Il est impossible, pour nous famille, de se projeter dans le monde de la dépendance.
Alors avec beaucoup de maladresse, nous commençons à lui dire : « Tu verras, maman, cela sera mieux pour toi là-bas ». “Là-bas “ car on n’ose pas dire “ maison de retraite “ et encore moins “EHPAD “.
« Ne me racontez pas d’histoire, je sais très bien ce que vous voulez tous » ! Cette phrase résonne encore dans ma tête, car je l’avais déjà entendue quelques années auparavant avec ma propre maman « Ne me raconte pas d’histoires, ma fille… »

Passer le relais…

Après un séjour temporaire de 3 mois, l’illusion qu’elle pourrait récupérer un peu de son autonomie, c’est l’entrée en EHPAD.
Pour le dossier d’admission, il faut à présent expliquer et réexpliquer à des professionnels la situation, le contexte.

Arrive enfin la signature du contrat de séjour… à ce moment-là, nous éprouvons un autre sentiment difficile à décrire : mélange de soulagement, de culpabilité, mais surtout… cette signature !
Ce n’est pas normal, les enfants ne signent pas à la place des parents, sauf si nous sommes des adolescents rebelles !
Les professionnels nous sollicitent pour raconter ses habitudes de vie, ses désirs, ses attentes…

Le dossier d’admission fait, on nous explique le fonctionnement de l’établissement et nous replongeons dans ce vocabulaire étrange… “Recueil de données”, “histoire de vie “, “projet de vie personnalisé “… Nous sommes invités à des rencontres pour tout expliquer.
Comment relater et résumer l’histoire d’une vie, des habitudes de vie, qui n’ont cessé d’évoluer ? Impossible… De toute manière, tout ce que nous disons nous paraît étrange, car nous avons l’impression de trahir la vie privée de notre mère. Nous savons qu’elle ne serait pas ravie d’étaler sa vie, ses habitudes…
Pour qu’elle s’intègre plus facilement et se sente chez elle, on apporte progressivement certains de ses petits meubles.

Déménager : une douleur

Nous ne débarrassons pas que des meubles et objets, nous entrons dans la vie intime de nos parents.
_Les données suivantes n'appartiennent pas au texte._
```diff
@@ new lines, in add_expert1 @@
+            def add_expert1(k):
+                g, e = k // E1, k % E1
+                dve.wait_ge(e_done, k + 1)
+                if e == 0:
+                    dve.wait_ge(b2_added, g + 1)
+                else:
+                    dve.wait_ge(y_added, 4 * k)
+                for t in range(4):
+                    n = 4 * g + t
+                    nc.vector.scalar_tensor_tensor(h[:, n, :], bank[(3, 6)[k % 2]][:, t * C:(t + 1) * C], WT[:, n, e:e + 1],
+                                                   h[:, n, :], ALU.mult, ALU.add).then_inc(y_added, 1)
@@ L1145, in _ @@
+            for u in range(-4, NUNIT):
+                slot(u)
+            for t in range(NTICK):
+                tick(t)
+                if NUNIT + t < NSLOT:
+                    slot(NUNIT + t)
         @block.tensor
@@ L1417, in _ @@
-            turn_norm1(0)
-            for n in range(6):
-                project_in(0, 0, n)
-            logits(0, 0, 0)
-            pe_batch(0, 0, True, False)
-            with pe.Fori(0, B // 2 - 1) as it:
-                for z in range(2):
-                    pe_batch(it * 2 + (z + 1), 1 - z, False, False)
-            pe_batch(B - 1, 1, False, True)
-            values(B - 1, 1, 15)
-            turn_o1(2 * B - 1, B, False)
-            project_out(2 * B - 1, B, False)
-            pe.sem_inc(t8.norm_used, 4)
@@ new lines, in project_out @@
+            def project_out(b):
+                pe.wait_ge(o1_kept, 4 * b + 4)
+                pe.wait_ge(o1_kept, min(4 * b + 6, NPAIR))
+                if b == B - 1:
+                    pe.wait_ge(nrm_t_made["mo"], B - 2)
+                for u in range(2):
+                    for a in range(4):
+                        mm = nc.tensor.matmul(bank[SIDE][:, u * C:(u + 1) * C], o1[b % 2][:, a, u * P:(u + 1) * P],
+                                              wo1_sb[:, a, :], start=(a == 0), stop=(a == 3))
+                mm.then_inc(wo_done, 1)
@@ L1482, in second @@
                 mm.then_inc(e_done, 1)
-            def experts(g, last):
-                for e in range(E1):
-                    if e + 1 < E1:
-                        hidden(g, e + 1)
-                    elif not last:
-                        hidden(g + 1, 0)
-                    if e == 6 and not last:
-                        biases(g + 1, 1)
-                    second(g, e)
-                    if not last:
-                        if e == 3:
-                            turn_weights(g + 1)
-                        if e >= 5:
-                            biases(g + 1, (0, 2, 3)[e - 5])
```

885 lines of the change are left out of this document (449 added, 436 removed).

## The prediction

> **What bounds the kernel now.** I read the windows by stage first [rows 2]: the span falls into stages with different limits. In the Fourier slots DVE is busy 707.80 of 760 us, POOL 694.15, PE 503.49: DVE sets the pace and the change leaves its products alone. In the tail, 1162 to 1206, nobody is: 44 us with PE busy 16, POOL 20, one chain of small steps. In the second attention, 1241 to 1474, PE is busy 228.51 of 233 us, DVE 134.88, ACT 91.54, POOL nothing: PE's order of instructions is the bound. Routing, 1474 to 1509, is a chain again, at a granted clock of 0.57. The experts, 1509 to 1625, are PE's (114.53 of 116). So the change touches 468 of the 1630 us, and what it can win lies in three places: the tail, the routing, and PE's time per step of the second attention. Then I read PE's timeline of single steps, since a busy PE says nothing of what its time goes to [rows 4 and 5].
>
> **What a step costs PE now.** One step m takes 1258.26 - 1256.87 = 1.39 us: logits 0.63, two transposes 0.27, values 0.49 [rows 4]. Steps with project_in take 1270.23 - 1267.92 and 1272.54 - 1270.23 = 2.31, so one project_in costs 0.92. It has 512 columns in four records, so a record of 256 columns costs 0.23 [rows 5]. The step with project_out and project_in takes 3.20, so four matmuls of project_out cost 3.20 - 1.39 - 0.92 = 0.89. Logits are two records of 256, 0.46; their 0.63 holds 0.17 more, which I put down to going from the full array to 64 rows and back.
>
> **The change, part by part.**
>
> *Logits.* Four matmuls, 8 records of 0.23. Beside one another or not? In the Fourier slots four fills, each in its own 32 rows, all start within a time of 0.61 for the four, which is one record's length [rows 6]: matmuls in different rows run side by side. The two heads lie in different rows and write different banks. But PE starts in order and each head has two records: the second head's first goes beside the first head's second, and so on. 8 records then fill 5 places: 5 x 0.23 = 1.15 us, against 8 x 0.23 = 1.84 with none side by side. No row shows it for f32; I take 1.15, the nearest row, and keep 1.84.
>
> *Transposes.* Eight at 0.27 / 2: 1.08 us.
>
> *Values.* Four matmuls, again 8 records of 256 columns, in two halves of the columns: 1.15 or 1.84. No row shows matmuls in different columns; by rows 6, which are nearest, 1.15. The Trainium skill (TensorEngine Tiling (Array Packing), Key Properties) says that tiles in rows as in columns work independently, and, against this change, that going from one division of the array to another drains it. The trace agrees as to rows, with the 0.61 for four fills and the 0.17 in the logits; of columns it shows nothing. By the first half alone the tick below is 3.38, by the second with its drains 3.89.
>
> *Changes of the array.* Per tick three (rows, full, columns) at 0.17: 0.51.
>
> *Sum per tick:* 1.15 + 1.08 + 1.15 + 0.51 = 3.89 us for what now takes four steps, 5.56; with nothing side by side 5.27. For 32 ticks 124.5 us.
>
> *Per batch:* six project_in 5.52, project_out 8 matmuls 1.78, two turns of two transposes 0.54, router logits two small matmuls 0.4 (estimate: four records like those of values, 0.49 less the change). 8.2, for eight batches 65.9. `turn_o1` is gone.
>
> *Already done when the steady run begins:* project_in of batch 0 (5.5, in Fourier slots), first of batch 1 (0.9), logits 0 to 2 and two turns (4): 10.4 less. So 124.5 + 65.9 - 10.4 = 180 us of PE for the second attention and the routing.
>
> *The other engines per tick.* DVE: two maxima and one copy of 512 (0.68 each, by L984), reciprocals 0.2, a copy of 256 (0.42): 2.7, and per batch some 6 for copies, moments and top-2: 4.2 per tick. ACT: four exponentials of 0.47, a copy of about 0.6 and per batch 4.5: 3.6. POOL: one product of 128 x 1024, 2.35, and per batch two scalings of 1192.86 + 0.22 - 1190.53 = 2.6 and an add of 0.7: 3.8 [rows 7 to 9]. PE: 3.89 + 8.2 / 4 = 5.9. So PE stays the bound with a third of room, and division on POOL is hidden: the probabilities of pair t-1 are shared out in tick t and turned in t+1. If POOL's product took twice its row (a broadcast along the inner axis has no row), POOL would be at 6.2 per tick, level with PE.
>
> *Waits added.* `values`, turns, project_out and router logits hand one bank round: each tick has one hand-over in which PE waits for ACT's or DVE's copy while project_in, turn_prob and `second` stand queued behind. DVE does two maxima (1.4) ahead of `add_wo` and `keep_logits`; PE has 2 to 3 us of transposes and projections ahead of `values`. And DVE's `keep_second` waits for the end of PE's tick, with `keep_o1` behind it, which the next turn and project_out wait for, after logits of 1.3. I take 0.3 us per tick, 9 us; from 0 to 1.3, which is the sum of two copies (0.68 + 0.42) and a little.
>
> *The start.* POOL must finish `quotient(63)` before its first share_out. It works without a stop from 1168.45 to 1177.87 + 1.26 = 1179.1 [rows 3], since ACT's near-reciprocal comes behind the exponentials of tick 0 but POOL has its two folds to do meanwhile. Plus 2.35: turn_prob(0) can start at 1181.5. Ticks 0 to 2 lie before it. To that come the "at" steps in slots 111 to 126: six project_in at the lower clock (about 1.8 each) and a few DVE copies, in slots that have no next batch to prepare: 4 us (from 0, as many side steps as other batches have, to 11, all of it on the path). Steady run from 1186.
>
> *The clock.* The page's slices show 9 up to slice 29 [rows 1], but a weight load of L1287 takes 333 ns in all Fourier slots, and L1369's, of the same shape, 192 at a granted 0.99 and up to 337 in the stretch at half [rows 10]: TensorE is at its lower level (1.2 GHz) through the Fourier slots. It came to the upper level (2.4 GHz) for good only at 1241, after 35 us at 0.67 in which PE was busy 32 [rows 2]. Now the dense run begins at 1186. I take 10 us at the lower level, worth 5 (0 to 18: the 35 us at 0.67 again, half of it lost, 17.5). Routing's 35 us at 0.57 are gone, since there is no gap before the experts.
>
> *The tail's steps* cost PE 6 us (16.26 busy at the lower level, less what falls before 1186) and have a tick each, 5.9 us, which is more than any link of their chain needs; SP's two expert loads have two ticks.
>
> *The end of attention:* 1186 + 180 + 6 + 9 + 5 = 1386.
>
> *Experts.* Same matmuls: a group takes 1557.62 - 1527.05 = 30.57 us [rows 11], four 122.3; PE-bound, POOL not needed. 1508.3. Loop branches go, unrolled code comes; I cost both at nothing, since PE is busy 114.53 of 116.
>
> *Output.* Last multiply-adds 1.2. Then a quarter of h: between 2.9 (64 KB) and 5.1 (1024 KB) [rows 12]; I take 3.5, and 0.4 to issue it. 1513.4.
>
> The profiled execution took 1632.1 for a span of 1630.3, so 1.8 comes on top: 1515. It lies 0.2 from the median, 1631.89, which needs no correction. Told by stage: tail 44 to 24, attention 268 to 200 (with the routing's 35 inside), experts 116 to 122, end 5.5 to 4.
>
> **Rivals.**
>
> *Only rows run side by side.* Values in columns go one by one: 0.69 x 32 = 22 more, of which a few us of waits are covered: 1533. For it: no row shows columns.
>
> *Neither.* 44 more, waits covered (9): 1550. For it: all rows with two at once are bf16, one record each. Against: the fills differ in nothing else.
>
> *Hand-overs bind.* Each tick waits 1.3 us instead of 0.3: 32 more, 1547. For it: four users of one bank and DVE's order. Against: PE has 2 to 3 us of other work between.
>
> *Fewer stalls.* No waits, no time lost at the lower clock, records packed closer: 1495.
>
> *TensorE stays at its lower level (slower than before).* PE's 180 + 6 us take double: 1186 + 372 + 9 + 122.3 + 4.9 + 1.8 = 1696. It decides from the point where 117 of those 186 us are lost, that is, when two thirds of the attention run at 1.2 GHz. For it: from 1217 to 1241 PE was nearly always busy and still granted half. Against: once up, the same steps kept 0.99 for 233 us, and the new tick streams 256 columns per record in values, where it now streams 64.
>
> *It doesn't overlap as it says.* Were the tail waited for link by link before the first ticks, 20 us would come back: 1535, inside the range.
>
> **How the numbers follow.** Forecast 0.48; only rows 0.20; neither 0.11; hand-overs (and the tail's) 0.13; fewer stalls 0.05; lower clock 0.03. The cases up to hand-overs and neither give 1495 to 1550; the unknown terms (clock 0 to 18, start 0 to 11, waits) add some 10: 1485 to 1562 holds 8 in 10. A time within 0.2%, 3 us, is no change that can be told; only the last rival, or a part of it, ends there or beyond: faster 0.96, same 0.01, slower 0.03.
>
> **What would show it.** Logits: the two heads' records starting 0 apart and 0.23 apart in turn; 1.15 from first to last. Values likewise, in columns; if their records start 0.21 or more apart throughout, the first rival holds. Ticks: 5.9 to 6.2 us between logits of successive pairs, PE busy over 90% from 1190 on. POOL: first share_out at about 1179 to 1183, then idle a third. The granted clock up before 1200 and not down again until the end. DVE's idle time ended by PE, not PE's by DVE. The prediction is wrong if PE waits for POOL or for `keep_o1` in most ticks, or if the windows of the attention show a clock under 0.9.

Cette intrusion nous bouleverse émotionnellement.
Comment décrire le déchirement et la tristesse de déménager l’appartement où elle a passé 43 ans de sa vie avec son mari, ses enfants ?
Nous soulevons la jolie poussière des souvenirs heureux. Toutefois, lorsque nous arrivons à devoir remplir LE carton (papiers officiels, lettre, petits objets, photos de famille, bijoux…), c’est la révélation d’une vie intime, personnelle. Cette intrusion amène chez moi quelques larmes…

Le temps de l’adaptation

« Qui va lui dire que nous avons déménagé son appartement ? »
« Elle le sait… » — « non cela ne sert à rien… » Nous restons ainsi avec la peur de lui faire encore plus de mal, avec nos doutes et nos incertitudes… Encore plus étrange, on lui dit « maman, tu es chez toi », mais elle nous regarde avec de grands yeux et dit simplement « Vous avez réussi à m’enfermer ».
Et puis le doute s’installe, avons-nous choisi le bon établissement ? Les professionnels sont-ils à la hauteur ?À chaque visite, la fratrie se téléphone, « Alors comment l’avezvous trouvée aujourd’hui ? »
Et puis, vient le temps où on la voit sourire à un professionnel, alors qu’elle vient de nous
“jeter “. Pas toujours facile à accepter…

 

Aujourd’hui, l’histoire s’écrit au jour le jour. Elle reçoit régulièrement la visite de ses amies, « elles ne l’ont pas abandonnée ».

Au fil des visites, nous la voyons évoluer. Lorsqu’elle est sereine et souriante, nous quittons l’établissement tranquille, en nous disant « nous avons fait le bon choix » ; les jours où elle est moins en forme, nos incertitudes reviennent et nous repartons avec le doute et la peur d’un appel téléphonique qui annoncerait la fin d’une histoire de vie.